O que são juros compostos?
Juros compostos são os juros que incidem não só sobre o valor inicial aplicado, mas também sobre os juros já acumulados nos períodos anteriores. É o famoso “juros sobre juros”: a cada período, a base de cálculo aumenta, e por isso o montante cresce de forma exponencial ao longo do tempo.
É esse efeito que transforma aportes mensais modestos em valores expressivos no longo prazo — e também o que faz uma dívida no rotativo do cartão crescer tão rápido. Nos investimentos, o tempo é o maior aliado de quem usa os juros compostos a seu favor.
Como calcular juros compostos
Para uma aplicação única, o montante é dado por M = C · (1 + i)ᵗ, onde C é o capital inicial, i é a taxa por período e t é o número de períodos. Exemplo: R$ 10.000 aplicados a 1% ao mês durante 12 meses resultam em R$ 11.268,25 — ou seja, R$ 1.268,25 só de juros.
Quando há aportes mensais recorrentes, soma-se o valor futuro da série de aportes (uma anuidade). É exatamente o cálculo do módulo “Aplicação com depósitos regulares” da Calculadora do Cidadão, do Banco Central — e é o que esta calculadora faz, mês a mês, montando também o gráfico e a tabela.
Regra de ouro: a unidade da taxa precisa bater com o período. Se a taxa é anual e os aportes são mensais, convertemos a taxa para mensal pela equivalência composta i = (1 + taxa anual)^(1/12) − 1 — e não simplesmente dividindo por 12, o que superestimaria o rendimento.

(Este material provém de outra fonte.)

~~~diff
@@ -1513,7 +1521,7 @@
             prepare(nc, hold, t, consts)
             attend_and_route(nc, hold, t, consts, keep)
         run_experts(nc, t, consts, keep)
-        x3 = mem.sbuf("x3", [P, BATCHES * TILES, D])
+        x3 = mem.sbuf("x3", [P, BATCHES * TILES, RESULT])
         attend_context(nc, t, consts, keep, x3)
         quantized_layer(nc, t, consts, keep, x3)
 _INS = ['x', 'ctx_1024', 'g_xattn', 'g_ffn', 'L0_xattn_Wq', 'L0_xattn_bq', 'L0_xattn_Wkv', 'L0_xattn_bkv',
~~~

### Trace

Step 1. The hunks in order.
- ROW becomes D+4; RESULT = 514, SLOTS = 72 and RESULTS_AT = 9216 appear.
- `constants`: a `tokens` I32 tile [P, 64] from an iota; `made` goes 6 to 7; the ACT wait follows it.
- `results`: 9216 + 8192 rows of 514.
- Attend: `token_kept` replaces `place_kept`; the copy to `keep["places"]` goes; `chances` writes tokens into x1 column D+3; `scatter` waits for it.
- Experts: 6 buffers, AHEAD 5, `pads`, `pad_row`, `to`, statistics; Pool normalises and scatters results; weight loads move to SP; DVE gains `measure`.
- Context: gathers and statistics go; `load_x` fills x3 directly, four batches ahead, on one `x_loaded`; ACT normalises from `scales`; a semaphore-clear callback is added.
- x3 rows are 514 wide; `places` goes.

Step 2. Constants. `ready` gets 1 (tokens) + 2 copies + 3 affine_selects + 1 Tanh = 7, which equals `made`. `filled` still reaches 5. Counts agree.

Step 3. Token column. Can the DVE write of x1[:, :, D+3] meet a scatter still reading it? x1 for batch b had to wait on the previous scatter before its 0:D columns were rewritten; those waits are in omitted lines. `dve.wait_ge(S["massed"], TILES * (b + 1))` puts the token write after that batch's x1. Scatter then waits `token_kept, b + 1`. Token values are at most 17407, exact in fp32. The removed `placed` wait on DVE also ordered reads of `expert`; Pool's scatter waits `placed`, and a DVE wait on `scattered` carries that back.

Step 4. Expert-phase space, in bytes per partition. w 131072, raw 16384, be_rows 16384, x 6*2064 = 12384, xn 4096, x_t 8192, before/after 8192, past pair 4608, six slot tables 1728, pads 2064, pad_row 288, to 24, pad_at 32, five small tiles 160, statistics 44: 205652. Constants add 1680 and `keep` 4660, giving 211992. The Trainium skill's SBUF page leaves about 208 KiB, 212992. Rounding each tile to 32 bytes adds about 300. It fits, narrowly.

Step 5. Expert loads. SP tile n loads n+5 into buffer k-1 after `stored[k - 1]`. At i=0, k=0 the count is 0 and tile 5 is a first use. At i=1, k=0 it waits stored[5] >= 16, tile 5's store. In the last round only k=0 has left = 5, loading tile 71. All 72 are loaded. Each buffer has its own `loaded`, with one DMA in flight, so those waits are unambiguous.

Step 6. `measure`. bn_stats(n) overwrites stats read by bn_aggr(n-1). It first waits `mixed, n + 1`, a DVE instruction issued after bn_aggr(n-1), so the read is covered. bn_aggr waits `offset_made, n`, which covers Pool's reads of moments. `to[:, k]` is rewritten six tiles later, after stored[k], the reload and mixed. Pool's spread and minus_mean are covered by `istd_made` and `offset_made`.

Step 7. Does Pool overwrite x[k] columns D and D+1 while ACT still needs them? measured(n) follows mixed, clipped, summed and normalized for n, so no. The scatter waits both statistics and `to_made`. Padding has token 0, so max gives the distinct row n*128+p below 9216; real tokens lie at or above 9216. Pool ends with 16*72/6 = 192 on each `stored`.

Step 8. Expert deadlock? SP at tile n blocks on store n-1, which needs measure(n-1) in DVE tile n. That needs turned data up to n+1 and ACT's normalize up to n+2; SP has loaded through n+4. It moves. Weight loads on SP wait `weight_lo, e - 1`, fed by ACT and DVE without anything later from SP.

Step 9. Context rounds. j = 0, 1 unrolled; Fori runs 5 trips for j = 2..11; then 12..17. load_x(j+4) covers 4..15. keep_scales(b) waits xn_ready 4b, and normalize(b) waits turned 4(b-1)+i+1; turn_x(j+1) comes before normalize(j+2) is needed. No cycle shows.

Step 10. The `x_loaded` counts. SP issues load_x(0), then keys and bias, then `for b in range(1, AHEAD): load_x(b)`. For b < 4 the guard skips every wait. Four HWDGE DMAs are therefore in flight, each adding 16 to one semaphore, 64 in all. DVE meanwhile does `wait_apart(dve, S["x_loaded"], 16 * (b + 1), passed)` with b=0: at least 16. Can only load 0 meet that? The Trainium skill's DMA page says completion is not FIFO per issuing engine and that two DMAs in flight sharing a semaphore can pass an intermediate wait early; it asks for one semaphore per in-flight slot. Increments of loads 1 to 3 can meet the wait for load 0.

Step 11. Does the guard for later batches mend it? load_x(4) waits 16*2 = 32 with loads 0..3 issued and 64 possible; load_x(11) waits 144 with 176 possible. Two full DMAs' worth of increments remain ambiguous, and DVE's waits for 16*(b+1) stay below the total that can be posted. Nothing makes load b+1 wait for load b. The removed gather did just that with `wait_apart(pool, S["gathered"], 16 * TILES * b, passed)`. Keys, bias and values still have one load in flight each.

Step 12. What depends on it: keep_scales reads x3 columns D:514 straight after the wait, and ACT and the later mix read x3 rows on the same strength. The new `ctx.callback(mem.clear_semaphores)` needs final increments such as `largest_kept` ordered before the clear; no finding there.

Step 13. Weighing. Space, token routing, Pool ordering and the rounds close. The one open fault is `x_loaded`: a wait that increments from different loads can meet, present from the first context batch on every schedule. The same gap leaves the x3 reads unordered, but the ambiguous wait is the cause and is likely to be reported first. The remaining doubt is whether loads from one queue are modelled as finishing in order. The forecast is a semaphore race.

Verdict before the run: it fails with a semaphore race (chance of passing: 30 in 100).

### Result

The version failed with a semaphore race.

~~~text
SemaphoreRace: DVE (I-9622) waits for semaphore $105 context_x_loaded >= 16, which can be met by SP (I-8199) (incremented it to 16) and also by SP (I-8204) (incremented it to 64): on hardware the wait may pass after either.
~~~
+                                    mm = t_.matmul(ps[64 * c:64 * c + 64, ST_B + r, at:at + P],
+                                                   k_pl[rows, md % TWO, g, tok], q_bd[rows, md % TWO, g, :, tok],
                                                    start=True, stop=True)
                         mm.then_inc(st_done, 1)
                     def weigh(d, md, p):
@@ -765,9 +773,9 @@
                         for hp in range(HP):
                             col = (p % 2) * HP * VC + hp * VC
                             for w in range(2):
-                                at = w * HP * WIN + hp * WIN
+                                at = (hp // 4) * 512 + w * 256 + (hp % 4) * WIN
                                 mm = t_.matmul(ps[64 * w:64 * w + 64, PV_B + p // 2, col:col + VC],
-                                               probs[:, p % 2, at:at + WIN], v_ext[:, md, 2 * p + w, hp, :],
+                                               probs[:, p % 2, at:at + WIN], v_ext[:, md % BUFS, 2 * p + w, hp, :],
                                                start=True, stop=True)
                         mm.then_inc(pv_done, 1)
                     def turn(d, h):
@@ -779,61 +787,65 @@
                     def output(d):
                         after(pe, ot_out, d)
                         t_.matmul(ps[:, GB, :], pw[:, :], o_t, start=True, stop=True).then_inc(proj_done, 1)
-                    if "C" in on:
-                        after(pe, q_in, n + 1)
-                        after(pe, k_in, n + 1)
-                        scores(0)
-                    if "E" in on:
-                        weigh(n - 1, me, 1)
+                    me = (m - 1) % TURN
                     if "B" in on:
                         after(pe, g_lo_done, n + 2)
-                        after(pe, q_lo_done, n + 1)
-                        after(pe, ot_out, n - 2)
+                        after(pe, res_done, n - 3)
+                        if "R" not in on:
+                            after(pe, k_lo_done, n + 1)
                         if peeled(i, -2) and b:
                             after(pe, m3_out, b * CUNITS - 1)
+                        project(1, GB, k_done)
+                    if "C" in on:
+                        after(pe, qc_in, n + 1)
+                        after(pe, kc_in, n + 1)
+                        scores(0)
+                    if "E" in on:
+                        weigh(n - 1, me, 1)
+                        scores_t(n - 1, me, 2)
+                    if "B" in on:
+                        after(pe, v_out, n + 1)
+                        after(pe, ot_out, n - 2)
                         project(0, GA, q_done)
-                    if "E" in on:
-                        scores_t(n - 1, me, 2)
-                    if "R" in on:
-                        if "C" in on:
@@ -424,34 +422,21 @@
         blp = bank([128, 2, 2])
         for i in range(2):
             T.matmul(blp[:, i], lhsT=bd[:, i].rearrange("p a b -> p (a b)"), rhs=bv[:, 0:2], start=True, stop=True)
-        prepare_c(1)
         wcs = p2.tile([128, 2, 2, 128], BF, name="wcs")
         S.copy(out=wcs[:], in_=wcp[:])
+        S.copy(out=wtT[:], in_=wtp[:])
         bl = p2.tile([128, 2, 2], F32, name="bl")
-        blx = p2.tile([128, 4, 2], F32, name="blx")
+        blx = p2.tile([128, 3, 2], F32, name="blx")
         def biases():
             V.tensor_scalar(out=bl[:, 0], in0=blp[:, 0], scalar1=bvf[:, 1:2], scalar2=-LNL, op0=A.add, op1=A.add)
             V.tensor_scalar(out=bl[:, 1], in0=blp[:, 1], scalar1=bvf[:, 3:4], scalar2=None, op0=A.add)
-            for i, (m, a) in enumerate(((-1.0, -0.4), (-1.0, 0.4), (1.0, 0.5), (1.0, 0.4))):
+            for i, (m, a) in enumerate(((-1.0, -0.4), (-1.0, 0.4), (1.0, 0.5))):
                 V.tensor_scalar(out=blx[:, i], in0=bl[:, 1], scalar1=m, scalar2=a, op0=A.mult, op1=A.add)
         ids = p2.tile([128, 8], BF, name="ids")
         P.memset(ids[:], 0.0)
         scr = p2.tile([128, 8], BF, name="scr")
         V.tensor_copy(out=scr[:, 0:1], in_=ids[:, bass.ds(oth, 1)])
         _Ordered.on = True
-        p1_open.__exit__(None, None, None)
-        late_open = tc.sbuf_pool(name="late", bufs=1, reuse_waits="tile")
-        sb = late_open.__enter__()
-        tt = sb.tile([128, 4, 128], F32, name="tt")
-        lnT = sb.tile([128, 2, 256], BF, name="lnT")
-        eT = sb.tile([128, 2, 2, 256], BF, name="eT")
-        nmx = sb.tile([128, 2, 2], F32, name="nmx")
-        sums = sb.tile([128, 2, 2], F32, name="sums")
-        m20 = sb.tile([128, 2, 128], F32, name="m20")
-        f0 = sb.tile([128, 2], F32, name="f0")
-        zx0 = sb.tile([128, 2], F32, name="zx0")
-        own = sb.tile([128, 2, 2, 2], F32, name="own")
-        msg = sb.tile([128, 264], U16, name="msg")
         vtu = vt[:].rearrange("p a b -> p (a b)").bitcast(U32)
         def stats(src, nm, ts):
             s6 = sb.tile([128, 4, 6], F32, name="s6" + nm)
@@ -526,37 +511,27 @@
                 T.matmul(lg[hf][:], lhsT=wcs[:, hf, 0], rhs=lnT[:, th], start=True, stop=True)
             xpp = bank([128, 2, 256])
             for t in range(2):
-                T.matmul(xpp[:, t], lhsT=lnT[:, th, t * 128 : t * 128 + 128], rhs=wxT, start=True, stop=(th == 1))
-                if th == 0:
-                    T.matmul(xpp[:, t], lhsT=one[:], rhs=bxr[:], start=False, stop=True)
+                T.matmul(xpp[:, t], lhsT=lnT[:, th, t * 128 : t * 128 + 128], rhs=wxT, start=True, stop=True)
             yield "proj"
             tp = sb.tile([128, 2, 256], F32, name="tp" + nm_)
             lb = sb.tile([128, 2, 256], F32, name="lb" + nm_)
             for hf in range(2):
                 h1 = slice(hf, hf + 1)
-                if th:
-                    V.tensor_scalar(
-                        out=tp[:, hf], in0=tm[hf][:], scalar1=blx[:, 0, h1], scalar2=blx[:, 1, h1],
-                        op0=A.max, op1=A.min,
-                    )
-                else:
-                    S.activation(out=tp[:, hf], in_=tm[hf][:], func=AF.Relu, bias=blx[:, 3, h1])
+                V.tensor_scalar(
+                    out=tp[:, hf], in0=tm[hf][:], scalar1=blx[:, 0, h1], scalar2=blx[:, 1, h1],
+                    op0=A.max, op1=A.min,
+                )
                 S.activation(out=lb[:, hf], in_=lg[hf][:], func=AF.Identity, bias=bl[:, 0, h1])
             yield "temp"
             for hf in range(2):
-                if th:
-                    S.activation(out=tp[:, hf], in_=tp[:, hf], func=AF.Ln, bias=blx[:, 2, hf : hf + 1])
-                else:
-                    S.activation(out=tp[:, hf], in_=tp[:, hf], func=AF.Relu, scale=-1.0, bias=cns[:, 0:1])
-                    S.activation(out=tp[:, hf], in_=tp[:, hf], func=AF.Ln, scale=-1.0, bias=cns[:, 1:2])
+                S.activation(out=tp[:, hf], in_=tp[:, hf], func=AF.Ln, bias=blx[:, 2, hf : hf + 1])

Juros simples x juros compostos
Nos juros simples, o rendimento incide sempre sobre o capital inicial — o crescimento é linear. Nos juros compostos, o rendimento entra na base do período seguinte — o crescimento é exponencial.
Veja a diferença com R$ 50.000 aplicados a 8% ao ano por 10 anos: nos juros simples o montante seria R$ 90.000 (R$ 40.000 de juros); nos juros compostos, R$ 107.946 (R$ 57.946 de juros). São quase R$ 18 mil de diferença — e ela só aumenta quanto maior o prazo.
Que taxa de juros usar na simulação?
Use a rentabilidade esperada do investimento. Para renda fixa, a Selic (taxa básica de juros) e o CDI servem de referência — boa parte dos CDBs, LCIs e do Tesouro Selic acompanha esses indicadores. Como essas taxas mudam ao longo do tempo, confira a rentabilidade atual do produto antes de simular.
Se você não tem certeza da taxa, simule cenários: um valor pessimista, um realista e um otimista. Comparar os três deixa claro o impacto da taxa no resultado final.
Atenção: inflação e imposto de renda
Esta calculadora mostra o valor bruto nominal — ou seja, antes de descontos. Dois fatores reduzem o ganho real: a inflação (medida pelo IPCA), que corrói o poder de compra ao longo do tempo, e o imposto de renda.
Na maioria dos investimentos de renda fixa, o IR é regressivo e incide só sobre os juros: 22,5% para resgates em até 180 dias, 20% de 181 a 360 dias, 17,5% de 361 a 720 dias e 15% acima de 720 dias. Por isso, quanto mais tempo você deixa o dinheiro aplicado, menor a alíquota.
Como interpretar os resultados
Valor final acumulado é o montante projetado ao fim do período, somando o que você investiu e os juros. Total investido é a soma do valor inicial com todos os aportes. Total em juros é quanto o dinheiro rendeu além do que você colocou.
No gráfico de evolução, observe como a fatia de juros (verde-claro) é pequena no começo e ganha força com o tempo, passando a crescer mais rápido que os aportes. Esse é o ponto em que o dinheiro começa a “trabalhar sozinho”.